Pairing the S412E LMR Master with Anritsu’s MT9090A Network Master results in a complete suite for testing the backhaul. The MT9090A is a palm-size modular platform with a high-resolution indoor/outdoor display, excellent optical performance, innovative features, and expandable modular design that helps technicians and RF engineers quickly and cost-effectively isolate network problems. Users can interchange different modules to configure the MT9090A as an optical fault locator, CWDM optical channel analyzer, or 10/100/1000MB Ethernet tester (Figure 9).

Figure

Figure 9: The modular design of the MT9090A Network Master enables technicians/RF engineers to quickly, easily, and cost-
effectively locate optical faults, analyze optical channels during installation/maintenance of CWDM networks, test Gigabit Ethernet, or install/troubleshoot Ethernet communication lines.

Summary

Next-generation public safety communications will be defined by a ubiquitous 700 MHz P25 LMR network overlaid with a 700 MHz LTE broadband network.
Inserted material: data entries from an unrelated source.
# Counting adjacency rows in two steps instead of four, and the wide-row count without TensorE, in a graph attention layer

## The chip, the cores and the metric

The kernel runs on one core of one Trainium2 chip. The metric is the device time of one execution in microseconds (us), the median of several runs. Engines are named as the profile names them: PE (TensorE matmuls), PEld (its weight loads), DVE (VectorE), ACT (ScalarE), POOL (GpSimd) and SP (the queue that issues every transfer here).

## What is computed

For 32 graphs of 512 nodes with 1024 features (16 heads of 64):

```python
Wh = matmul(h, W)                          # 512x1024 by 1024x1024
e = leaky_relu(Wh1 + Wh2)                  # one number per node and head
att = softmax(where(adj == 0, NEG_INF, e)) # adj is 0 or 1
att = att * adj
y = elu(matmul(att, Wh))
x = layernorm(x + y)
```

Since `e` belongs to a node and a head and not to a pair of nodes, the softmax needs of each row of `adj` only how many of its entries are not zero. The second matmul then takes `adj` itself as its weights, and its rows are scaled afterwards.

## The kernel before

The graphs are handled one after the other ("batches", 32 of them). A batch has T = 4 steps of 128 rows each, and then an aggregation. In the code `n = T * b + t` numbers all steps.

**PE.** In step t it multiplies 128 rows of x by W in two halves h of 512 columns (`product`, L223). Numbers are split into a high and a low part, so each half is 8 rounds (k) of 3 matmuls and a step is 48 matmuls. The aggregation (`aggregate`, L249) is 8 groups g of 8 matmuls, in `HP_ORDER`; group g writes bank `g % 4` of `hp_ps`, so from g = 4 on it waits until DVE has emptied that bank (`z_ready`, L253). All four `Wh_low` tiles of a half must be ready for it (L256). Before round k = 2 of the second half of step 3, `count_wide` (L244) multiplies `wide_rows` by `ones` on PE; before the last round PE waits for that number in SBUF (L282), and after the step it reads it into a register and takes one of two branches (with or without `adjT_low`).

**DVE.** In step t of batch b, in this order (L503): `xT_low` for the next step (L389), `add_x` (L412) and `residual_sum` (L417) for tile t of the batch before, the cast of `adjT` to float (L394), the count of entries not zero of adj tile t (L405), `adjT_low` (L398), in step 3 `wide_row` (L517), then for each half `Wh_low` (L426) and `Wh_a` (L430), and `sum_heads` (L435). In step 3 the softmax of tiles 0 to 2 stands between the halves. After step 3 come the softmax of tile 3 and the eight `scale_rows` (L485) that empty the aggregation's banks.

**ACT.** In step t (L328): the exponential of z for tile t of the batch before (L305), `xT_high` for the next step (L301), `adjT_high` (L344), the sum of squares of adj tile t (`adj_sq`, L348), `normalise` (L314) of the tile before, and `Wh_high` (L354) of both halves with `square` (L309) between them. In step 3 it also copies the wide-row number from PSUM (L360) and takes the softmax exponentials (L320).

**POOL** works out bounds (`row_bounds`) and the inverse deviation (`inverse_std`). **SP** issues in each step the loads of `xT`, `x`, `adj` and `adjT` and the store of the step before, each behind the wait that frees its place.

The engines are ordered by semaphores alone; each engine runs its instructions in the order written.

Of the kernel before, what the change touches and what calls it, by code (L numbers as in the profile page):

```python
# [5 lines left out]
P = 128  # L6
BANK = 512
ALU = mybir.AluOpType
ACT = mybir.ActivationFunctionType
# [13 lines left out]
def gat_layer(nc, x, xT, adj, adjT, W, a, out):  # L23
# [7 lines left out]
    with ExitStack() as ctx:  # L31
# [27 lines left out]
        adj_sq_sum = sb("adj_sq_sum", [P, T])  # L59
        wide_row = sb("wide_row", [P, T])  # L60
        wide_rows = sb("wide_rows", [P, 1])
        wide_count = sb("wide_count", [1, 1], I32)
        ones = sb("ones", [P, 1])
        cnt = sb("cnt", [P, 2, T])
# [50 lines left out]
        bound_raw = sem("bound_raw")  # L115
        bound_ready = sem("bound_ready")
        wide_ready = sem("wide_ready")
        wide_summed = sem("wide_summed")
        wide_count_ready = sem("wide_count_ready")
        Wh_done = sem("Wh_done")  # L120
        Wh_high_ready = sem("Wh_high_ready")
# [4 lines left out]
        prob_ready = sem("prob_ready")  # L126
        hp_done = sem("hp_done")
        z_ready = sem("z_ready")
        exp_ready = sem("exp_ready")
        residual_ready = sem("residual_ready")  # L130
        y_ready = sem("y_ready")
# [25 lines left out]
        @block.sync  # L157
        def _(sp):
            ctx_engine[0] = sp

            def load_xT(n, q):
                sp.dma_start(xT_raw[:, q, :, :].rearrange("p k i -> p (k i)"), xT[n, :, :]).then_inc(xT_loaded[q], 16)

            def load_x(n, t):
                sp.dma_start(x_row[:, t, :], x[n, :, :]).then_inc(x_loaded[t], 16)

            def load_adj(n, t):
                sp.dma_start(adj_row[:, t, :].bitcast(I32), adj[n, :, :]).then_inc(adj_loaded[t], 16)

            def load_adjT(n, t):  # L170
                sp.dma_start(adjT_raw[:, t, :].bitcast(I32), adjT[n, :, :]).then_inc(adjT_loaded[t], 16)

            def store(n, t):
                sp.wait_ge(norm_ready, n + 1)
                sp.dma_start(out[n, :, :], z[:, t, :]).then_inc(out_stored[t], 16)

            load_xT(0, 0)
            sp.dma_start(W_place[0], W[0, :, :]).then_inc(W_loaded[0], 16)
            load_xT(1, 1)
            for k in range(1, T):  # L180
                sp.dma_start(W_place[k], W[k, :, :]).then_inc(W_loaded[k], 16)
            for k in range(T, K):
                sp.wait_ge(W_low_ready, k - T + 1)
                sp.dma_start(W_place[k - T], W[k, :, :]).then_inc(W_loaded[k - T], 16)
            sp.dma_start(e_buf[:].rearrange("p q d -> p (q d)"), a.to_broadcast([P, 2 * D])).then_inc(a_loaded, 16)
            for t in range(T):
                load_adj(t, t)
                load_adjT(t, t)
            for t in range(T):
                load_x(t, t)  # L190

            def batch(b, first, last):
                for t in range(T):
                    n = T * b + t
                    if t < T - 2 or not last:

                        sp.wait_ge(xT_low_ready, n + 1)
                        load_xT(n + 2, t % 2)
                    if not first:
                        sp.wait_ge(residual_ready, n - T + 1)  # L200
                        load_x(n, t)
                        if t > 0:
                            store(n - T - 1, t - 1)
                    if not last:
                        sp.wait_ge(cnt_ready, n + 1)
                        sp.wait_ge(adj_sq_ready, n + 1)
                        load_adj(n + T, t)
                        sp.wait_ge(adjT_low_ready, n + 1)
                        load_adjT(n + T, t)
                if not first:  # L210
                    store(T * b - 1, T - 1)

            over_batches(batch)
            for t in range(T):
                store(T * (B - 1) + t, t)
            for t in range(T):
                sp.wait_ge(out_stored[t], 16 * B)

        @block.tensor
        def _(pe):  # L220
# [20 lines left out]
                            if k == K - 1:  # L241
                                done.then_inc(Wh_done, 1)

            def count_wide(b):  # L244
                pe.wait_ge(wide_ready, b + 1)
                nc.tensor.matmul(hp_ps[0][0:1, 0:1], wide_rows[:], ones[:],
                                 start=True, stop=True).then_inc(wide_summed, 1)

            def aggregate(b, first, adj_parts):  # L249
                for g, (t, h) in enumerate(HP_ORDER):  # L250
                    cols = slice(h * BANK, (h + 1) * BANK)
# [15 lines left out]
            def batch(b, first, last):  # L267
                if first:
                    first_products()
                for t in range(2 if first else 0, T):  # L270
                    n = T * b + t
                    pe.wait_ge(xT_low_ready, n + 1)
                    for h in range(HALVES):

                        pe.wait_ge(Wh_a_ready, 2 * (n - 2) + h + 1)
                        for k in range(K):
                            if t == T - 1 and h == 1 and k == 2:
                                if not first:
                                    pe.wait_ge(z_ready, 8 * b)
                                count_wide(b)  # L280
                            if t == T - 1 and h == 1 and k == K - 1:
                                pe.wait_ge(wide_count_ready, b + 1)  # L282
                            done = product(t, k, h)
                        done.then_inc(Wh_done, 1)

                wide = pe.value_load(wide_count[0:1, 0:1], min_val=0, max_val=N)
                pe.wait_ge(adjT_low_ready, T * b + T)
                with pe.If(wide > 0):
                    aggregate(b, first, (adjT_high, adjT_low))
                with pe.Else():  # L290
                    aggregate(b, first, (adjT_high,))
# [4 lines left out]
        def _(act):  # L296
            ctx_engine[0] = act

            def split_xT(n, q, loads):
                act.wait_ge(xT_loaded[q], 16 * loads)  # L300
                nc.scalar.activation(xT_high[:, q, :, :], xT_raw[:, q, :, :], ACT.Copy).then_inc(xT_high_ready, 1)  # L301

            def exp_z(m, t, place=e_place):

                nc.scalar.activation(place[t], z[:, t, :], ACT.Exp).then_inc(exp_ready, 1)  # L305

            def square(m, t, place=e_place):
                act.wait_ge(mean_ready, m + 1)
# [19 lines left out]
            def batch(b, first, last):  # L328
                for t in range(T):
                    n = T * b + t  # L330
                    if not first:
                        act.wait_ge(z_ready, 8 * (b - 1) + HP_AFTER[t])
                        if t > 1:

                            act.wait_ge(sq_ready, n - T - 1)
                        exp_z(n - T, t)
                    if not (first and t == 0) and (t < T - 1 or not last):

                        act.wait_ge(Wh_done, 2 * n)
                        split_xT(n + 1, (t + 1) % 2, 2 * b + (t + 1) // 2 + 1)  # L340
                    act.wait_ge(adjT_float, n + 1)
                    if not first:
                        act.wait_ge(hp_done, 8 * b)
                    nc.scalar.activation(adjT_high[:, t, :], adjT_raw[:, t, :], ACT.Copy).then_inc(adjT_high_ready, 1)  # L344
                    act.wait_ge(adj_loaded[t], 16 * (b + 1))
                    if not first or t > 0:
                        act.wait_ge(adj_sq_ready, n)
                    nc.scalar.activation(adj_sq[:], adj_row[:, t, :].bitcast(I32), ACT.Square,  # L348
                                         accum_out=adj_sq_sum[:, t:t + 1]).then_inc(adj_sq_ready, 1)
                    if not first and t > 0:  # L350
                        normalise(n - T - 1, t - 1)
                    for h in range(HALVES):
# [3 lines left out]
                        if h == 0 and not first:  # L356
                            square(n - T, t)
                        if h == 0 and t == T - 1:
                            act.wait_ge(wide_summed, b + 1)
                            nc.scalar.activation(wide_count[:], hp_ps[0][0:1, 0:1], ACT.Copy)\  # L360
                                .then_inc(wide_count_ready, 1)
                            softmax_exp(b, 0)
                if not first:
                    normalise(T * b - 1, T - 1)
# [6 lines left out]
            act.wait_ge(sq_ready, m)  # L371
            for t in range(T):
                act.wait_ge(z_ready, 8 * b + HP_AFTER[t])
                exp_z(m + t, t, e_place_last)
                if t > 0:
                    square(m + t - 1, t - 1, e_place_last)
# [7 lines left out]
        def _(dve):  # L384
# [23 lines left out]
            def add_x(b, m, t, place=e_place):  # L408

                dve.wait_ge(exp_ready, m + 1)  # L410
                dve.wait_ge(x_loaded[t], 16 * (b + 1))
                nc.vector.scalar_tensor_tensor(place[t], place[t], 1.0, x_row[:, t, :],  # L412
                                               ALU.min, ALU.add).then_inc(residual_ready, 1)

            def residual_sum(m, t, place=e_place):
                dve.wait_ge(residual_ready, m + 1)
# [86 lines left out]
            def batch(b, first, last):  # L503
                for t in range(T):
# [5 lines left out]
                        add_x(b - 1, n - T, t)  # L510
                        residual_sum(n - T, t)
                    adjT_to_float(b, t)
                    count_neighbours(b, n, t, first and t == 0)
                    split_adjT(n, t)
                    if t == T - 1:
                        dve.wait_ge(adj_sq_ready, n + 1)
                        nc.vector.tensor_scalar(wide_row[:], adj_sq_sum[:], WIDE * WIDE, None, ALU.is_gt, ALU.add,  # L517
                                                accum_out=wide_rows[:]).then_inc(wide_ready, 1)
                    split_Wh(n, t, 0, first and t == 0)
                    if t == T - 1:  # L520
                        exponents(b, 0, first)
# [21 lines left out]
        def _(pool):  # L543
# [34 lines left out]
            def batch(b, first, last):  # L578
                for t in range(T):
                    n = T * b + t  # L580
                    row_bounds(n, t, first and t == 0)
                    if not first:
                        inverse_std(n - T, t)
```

Ensuring these networks are properly installed and maintained is critical to ensuring mission-critical public safety communication and keeping the public safe. The Anritsu S412E LMR Master is the only solution on the market today that provides a quick, easy, and cost-effective means of verifying the operation of both 700 MHz P25 narrowband and LTE broadband networks, and when necessary, diagnosing problems. With the need for spectrum and advanced data capabilities increasing in public safety, such capabilities are essential to the successful deployment and operation of a nationwide 4G wireless public safety network overlay to the P25 LMR networks.